L’annonce de l’agence Bloomberg place le Bezos Earth Fund (BEF) à la tête d’une coalition internationale dont l’objectif est de mobiliser 200 millions de dollars (environ 120 milliards FCFA) pour structurer le programme ‘‘Gabon Infini’’. Jeff Bezos y injectera personnellement 50 millions de dollars.
L’architecture du projet repose sur le modèle de Financement de Projet pour la Permanence (PFP). À la différence des subventions classiques, ce dispositif de ‘‘fiducie’’ conditionne les décaissements à l’atteinte d’engagements législatifs et de performance technique. En outre, pour l’État, ce partenariat prescrit une gouvernance par résultats, tout en offrant aux bailleurs institutionnels et privés une garantie de pérennité de l’investissement face aux risques de volatilité institutionnelle.
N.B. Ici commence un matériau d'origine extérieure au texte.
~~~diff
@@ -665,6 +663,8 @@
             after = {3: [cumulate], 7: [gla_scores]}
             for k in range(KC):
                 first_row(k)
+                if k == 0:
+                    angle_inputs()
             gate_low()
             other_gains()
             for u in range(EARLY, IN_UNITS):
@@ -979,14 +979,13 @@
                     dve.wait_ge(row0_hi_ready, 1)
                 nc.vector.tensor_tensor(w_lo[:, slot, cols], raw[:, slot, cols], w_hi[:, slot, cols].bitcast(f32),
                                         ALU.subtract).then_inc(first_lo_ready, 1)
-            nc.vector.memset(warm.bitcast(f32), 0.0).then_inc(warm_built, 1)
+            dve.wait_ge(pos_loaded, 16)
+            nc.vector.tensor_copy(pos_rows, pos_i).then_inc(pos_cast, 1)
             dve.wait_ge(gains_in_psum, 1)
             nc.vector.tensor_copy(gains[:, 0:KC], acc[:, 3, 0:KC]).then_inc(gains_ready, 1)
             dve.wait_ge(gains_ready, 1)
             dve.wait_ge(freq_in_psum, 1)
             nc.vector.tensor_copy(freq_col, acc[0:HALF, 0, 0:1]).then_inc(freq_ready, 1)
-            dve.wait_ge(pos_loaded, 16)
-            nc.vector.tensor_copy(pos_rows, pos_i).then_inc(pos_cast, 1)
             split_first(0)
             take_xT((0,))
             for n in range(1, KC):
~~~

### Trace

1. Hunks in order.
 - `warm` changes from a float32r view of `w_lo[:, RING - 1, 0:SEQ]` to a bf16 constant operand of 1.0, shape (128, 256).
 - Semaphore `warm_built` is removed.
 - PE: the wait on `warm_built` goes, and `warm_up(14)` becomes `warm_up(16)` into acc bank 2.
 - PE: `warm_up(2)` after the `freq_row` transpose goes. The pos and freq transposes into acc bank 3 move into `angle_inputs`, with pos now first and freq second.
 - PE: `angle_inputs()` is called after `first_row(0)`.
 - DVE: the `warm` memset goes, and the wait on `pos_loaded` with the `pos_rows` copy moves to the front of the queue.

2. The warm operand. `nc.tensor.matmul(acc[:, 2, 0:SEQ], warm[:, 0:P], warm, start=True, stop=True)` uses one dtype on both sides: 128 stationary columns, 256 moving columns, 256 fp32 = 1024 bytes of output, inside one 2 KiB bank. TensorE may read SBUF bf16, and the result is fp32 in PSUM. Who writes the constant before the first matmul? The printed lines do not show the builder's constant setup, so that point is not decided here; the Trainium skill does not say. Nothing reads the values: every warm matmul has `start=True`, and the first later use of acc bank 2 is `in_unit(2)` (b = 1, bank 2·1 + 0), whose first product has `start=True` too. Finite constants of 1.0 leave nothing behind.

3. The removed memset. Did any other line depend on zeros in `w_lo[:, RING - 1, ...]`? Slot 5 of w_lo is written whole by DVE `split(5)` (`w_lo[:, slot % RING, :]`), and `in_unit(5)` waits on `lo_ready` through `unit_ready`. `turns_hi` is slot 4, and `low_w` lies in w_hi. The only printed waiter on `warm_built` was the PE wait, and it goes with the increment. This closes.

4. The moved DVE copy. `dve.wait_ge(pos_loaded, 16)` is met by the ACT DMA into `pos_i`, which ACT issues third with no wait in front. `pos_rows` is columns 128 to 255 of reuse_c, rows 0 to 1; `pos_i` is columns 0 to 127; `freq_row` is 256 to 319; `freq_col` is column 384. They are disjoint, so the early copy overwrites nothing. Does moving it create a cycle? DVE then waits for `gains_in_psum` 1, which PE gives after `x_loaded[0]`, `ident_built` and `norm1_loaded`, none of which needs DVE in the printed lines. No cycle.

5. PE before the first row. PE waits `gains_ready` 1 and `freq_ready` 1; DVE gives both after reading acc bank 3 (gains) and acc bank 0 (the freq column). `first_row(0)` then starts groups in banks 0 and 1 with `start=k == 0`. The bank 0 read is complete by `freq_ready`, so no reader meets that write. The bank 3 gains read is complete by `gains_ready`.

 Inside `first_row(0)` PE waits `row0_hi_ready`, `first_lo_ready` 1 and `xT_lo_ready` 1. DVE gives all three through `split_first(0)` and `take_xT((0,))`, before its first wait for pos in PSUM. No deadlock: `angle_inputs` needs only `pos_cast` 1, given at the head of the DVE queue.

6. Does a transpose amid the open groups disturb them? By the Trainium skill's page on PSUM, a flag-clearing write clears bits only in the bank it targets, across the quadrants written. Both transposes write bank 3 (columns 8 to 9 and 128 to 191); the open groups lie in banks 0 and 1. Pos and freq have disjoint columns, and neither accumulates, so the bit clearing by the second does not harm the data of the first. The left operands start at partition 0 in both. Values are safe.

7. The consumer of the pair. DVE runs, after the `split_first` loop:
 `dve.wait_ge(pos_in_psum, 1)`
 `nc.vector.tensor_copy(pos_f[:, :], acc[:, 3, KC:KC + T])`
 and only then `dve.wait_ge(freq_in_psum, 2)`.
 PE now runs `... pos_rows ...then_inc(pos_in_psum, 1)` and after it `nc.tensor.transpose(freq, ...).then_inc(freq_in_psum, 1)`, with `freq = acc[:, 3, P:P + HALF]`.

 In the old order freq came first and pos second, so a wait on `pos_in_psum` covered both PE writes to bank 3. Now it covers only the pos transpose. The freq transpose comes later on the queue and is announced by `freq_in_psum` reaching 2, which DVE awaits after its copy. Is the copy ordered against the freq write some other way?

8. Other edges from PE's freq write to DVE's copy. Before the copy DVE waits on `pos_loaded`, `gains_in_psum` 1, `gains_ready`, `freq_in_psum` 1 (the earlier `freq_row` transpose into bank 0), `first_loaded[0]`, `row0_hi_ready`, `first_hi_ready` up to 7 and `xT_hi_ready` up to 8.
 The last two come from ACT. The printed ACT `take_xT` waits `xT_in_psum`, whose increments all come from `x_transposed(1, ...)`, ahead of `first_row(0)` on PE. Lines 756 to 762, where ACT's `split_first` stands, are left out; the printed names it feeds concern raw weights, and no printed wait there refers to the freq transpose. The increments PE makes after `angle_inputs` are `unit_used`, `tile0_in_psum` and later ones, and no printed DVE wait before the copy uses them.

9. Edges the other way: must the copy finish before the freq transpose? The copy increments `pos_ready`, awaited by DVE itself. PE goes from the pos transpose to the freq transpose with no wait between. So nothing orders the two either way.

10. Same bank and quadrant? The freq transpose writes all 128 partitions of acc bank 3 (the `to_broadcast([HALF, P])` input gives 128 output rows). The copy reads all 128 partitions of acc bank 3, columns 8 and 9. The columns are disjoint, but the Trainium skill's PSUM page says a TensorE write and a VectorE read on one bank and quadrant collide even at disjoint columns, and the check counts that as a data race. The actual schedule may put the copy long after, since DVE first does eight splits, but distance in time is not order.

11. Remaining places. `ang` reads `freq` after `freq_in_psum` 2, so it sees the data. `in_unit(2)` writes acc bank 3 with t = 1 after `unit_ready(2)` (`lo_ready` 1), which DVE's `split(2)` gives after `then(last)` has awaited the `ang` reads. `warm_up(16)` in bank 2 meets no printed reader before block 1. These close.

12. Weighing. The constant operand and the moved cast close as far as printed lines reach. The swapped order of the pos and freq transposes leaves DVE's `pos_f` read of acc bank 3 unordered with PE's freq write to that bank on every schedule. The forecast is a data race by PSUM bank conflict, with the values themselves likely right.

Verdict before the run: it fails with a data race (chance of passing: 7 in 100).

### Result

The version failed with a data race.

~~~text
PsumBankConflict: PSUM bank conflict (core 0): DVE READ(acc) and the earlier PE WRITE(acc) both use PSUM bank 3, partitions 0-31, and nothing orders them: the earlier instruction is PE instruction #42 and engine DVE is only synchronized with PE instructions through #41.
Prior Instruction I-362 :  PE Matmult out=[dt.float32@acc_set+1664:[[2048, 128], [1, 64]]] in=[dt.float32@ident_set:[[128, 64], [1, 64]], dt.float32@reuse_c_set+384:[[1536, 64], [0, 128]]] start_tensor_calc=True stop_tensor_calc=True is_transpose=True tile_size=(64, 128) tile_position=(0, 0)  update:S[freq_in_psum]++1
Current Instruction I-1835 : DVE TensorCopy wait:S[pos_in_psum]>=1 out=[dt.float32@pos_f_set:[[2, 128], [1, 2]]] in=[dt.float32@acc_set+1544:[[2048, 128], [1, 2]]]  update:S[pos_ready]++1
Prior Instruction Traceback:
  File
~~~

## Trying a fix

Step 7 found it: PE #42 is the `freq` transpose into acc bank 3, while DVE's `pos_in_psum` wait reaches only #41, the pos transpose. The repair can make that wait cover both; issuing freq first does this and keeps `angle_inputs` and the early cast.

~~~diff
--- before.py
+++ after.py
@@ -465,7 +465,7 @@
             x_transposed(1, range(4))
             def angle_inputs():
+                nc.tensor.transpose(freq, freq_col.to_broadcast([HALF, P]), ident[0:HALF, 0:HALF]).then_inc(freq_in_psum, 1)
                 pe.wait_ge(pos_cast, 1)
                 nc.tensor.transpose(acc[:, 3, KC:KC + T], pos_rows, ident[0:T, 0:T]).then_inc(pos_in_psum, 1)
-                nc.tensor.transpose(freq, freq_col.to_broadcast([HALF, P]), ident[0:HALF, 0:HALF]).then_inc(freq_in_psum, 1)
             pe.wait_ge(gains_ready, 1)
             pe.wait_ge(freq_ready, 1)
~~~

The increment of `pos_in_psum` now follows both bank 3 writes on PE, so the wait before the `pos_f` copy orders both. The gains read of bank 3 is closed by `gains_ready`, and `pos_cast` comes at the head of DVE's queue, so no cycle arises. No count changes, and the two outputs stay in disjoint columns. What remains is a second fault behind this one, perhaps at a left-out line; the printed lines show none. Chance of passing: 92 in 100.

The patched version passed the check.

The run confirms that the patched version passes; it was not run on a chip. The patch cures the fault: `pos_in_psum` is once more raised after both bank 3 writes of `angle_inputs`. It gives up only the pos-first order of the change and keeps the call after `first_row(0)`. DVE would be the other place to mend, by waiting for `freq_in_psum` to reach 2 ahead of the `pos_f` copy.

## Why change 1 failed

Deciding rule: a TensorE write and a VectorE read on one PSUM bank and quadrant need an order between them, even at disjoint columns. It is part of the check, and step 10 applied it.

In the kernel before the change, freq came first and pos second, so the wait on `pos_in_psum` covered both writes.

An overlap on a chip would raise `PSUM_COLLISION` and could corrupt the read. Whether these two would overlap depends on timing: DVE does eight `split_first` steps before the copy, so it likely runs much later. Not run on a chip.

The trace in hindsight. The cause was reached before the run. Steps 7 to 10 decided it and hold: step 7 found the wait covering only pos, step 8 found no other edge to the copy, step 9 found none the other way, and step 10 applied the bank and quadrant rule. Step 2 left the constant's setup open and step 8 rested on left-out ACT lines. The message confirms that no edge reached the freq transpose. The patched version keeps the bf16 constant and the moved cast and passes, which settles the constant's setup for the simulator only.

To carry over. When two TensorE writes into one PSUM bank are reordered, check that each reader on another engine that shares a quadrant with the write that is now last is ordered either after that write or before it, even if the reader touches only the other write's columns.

En retirant des millions d’hectares du marché des concessions extractives, le pays mise sur la valorisation de son Capital Naturel, un actif dont la valeur pourrait atteindre 4,36 milliards de dollars selon la BAD. Cette entente doit permettre de porter la sanctuarisation à 30 % des terres et espaces marins du pays d’ici 2030. La vaste forêt tropicale abrite la faune et la faune, y compris 60 % des éléphants de forêt restants en danger critique d’extinction, selon le Programme des Nations Unies pour le développement. L’investissement envisage également la conversion de la biomasse forestière en un actif financier de premier plan, capable de générer des crédits carbone de haute qualité, certifiés selon les standards de la finance internationale.
L’implication du Bezos Earth Fund assure le Gabon comme un laboratoire africain de la conservation bancable.
En alignant les intérêts nationaux sur les flux de capitaux de la Big Tech (désormais réorientée vers la lutte contre le changement climatique), le Gabon permet une redéfinition de la valeur des économies du Bassin du Congo.